TASK GOAL
Out of the records below, copy all lines in which the word "Identity" occurs.
****************************************
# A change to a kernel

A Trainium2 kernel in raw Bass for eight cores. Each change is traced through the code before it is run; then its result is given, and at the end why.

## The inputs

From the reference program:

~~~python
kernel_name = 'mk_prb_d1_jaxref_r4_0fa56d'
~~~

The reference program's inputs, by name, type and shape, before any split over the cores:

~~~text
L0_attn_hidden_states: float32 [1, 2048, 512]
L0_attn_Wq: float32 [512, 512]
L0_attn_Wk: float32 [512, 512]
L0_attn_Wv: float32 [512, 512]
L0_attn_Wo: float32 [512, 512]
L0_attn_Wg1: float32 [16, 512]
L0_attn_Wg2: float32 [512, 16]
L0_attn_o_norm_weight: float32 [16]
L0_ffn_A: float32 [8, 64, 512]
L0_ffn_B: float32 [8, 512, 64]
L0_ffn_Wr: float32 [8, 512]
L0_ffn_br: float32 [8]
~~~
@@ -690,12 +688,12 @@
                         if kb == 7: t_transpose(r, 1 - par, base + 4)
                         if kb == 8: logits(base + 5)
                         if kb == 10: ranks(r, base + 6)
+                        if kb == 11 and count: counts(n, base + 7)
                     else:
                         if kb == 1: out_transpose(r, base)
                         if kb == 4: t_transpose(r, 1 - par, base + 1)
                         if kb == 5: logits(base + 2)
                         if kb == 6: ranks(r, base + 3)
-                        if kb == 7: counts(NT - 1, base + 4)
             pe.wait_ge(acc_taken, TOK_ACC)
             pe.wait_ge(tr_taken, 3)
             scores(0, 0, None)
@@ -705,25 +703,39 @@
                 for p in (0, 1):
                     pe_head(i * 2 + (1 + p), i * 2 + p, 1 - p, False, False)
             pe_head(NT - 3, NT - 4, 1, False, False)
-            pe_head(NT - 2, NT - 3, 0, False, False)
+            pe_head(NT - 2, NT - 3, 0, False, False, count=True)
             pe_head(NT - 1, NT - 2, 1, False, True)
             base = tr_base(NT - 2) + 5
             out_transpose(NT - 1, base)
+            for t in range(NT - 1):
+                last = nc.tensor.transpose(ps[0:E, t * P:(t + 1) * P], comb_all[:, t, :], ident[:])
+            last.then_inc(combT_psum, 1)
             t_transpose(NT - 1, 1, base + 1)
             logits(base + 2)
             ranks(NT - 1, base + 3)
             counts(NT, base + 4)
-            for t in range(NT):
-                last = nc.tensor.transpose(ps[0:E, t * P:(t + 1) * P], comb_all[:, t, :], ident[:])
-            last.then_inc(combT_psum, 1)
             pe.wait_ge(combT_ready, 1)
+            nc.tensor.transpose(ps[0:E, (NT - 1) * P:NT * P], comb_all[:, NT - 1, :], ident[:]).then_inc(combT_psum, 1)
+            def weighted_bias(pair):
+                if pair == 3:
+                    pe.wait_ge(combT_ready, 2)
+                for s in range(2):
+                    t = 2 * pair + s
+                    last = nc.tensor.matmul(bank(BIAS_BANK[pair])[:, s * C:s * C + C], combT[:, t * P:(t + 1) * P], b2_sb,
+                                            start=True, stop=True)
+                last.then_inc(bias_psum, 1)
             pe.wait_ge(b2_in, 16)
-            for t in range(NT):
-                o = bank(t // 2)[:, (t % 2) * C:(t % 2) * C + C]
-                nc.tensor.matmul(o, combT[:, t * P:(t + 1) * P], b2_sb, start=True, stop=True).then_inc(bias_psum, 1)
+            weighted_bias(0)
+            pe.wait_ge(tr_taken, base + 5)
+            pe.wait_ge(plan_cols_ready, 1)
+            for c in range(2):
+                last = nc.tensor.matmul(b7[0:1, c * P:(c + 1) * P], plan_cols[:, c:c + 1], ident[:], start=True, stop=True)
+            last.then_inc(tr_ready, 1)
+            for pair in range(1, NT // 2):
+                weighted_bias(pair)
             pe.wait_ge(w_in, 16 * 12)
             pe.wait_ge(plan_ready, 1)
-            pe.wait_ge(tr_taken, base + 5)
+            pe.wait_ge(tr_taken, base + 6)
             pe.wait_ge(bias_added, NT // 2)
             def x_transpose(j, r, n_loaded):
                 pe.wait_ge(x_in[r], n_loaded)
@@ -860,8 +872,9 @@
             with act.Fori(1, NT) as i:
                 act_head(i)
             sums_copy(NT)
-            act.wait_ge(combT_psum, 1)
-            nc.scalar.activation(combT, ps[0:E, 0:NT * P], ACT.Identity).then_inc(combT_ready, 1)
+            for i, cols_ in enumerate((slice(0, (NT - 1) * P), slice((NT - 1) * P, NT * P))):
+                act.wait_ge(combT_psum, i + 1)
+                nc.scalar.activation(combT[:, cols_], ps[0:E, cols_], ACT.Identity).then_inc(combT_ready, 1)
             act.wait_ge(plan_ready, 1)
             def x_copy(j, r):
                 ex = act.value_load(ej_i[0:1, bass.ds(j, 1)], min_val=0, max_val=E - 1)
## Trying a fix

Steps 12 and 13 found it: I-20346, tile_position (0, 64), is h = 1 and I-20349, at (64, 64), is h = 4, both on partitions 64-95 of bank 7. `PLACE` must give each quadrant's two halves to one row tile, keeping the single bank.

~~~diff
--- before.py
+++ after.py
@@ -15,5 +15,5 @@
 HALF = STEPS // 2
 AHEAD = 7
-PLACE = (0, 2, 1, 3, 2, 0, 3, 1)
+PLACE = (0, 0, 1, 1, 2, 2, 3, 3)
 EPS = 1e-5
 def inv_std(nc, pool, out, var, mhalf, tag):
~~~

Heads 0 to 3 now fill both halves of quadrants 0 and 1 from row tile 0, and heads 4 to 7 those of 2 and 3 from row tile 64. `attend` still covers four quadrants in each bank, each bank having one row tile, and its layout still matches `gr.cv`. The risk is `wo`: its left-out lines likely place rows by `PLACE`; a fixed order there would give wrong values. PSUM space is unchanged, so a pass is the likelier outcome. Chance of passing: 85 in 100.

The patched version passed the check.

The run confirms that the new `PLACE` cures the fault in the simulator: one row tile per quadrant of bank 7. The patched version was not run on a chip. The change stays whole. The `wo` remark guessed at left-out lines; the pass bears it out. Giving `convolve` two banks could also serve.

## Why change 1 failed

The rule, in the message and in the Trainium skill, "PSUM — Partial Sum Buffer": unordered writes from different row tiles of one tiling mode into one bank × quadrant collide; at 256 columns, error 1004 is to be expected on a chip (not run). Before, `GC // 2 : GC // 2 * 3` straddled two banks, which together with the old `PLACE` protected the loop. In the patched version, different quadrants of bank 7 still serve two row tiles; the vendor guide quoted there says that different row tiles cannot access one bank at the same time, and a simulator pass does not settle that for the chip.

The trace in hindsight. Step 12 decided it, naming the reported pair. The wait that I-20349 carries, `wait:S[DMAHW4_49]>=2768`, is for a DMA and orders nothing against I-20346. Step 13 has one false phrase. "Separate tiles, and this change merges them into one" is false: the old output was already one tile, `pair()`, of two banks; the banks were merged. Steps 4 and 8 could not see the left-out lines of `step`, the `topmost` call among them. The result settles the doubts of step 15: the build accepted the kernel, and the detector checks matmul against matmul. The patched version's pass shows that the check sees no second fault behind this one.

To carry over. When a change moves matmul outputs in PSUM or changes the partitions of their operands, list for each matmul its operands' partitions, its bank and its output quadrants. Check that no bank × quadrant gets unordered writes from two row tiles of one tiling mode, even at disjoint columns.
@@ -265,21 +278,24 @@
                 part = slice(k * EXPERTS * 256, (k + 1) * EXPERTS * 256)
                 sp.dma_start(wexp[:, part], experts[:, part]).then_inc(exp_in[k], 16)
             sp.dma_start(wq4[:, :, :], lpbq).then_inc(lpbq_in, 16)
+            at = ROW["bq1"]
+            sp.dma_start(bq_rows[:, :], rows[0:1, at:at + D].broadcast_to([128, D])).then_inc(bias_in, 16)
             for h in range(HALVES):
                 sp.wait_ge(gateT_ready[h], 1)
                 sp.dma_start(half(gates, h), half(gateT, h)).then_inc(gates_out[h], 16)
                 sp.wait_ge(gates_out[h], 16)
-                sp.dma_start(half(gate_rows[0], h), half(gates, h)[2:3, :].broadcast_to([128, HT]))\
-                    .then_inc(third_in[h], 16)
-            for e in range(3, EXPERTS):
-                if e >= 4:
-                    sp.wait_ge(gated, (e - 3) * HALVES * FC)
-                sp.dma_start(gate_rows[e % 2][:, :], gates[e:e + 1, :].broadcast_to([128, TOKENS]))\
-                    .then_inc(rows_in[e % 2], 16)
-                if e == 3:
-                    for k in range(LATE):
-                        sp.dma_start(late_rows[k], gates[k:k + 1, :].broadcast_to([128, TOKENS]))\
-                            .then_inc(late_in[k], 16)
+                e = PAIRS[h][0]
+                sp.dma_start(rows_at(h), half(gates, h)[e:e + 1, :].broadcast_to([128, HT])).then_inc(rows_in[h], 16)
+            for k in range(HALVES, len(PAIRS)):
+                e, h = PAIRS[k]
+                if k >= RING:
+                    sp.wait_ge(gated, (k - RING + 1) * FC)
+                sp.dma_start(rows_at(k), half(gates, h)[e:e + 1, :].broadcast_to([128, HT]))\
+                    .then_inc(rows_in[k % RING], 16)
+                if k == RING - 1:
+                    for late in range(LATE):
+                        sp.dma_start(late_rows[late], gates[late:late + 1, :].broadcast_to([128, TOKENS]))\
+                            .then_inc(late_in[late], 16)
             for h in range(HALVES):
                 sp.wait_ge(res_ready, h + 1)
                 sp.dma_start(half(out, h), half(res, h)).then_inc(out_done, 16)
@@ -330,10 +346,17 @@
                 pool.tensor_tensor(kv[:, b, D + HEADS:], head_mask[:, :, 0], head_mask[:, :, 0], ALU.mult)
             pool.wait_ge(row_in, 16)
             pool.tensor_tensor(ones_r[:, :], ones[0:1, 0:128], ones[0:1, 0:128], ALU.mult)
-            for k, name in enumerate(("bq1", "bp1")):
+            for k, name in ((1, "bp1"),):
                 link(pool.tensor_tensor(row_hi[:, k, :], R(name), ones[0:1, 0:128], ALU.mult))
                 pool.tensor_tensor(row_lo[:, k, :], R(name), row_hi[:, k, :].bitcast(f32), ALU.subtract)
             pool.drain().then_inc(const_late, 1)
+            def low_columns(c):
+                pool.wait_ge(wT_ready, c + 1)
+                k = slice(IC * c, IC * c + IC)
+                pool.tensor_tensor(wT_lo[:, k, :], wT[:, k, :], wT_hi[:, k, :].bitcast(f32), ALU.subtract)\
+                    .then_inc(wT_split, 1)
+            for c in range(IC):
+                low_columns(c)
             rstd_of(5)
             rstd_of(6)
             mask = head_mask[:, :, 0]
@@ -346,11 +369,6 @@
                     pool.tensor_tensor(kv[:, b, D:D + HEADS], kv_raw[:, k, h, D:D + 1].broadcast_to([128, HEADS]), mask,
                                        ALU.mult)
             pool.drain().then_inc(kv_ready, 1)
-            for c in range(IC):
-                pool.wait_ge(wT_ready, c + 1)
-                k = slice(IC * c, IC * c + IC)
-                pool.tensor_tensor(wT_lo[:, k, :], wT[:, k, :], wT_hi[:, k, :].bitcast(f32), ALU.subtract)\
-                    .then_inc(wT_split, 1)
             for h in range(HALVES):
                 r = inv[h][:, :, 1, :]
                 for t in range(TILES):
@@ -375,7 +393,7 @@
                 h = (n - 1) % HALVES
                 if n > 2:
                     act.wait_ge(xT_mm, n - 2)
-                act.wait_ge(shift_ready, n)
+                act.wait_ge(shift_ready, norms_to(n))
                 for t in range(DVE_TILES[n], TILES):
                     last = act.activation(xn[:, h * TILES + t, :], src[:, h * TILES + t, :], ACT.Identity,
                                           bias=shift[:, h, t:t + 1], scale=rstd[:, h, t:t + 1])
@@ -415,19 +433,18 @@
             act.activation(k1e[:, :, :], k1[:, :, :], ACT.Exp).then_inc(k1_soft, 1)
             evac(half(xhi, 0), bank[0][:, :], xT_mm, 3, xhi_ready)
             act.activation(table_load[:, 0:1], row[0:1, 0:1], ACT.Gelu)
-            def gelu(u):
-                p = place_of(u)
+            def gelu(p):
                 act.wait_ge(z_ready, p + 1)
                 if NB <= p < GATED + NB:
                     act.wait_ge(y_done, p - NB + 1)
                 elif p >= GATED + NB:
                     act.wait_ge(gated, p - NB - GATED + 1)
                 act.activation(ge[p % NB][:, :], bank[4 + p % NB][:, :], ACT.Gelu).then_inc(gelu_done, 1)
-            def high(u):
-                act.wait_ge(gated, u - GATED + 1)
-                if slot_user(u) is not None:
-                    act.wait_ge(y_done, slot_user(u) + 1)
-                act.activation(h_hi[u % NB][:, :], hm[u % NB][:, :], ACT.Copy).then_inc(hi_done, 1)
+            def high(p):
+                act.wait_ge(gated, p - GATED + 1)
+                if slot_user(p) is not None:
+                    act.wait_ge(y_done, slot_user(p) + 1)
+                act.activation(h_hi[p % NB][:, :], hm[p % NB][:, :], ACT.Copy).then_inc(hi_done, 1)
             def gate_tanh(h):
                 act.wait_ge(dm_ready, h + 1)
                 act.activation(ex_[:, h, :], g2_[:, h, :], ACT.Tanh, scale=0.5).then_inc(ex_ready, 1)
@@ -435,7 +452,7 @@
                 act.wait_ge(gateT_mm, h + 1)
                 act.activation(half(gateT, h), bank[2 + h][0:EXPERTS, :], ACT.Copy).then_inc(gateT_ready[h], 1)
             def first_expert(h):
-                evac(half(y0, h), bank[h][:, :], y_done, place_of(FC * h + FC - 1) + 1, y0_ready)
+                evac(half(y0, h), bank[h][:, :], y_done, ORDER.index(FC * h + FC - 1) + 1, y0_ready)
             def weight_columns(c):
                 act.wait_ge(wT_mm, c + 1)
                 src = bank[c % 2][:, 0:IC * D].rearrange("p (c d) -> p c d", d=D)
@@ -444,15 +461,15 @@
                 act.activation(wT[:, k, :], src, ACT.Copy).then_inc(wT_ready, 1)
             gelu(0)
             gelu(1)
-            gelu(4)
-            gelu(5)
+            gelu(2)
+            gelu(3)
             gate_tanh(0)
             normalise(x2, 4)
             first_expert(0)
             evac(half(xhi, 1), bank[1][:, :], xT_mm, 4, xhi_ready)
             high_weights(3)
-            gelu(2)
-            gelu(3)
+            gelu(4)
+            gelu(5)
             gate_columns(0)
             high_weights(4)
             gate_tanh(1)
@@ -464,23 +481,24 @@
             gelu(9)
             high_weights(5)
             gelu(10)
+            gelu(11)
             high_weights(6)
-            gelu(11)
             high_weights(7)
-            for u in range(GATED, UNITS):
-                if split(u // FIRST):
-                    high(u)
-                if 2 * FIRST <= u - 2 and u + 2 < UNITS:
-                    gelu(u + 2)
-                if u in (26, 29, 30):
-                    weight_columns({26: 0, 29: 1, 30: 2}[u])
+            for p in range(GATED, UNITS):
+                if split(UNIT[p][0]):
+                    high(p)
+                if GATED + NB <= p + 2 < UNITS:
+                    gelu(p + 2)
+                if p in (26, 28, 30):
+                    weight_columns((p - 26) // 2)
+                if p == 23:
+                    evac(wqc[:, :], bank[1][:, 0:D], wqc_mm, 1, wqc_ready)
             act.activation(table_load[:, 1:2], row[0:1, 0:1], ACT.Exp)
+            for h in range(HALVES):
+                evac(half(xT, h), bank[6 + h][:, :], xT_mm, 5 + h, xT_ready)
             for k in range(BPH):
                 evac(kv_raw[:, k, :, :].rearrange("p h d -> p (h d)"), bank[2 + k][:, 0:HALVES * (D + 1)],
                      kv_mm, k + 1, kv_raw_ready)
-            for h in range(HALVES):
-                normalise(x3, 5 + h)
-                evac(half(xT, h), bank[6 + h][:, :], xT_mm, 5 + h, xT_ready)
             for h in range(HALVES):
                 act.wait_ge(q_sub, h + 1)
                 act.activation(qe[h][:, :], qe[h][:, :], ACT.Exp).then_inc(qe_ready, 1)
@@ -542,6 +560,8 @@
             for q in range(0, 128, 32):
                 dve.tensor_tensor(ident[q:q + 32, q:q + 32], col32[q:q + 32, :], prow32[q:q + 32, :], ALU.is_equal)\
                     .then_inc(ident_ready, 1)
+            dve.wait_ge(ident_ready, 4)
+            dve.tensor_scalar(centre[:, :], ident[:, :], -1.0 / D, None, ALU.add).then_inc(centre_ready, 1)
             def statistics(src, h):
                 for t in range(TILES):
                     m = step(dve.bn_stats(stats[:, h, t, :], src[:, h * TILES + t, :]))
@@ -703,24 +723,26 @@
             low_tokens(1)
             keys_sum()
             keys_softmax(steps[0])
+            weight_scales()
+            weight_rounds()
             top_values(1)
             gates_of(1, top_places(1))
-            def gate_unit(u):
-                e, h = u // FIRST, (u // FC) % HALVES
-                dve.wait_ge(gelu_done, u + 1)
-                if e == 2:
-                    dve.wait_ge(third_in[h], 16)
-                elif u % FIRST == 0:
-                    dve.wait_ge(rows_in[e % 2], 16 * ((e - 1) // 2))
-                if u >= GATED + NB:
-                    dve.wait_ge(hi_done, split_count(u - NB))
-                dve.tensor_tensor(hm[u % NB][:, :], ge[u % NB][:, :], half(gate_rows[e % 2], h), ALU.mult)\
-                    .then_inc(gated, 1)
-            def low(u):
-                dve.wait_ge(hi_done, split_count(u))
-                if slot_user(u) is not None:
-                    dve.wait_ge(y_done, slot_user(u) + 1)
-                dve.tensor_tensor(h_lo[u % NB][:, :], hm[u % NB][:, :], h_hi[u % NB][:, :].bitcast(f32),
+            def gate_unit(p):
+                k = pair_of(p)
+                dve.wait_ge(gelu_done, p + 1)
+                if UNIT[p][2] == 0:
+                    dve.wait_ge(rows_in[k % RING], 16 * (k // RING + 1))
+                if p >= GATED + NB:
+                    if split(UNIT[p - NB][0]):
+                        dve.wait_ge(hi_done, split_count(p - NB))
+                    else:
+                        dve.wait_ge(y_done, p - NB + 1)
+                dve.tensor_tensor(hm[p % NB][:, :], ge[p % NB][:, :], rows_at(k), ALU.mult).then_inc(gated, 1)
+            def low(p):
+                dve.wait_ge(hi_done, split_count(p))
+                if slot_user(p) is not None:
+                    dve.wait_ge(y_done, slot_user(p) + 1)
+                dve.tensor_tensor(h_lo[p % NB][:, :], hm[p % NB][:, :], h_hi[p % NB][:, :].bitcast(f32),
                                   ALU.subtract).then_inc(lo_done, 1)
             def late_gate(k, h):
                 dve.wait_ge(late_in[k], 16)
****************************************
PROBLEM SOLUTION
-            nc.scalar.activation(combT, ps[0:E, 0:NT * P], ACT.Identity).then_inc(combT_ready, 1)
+                nc.scalar.activation(combT[:, cols_], ps[0:E, cols_], ACT.Identity).then_inc(combT_ready, 1)
                     last = act.activation(xn[:, h * TILES + t, :], src[:, h * TILES + t, :], ACT.Identity,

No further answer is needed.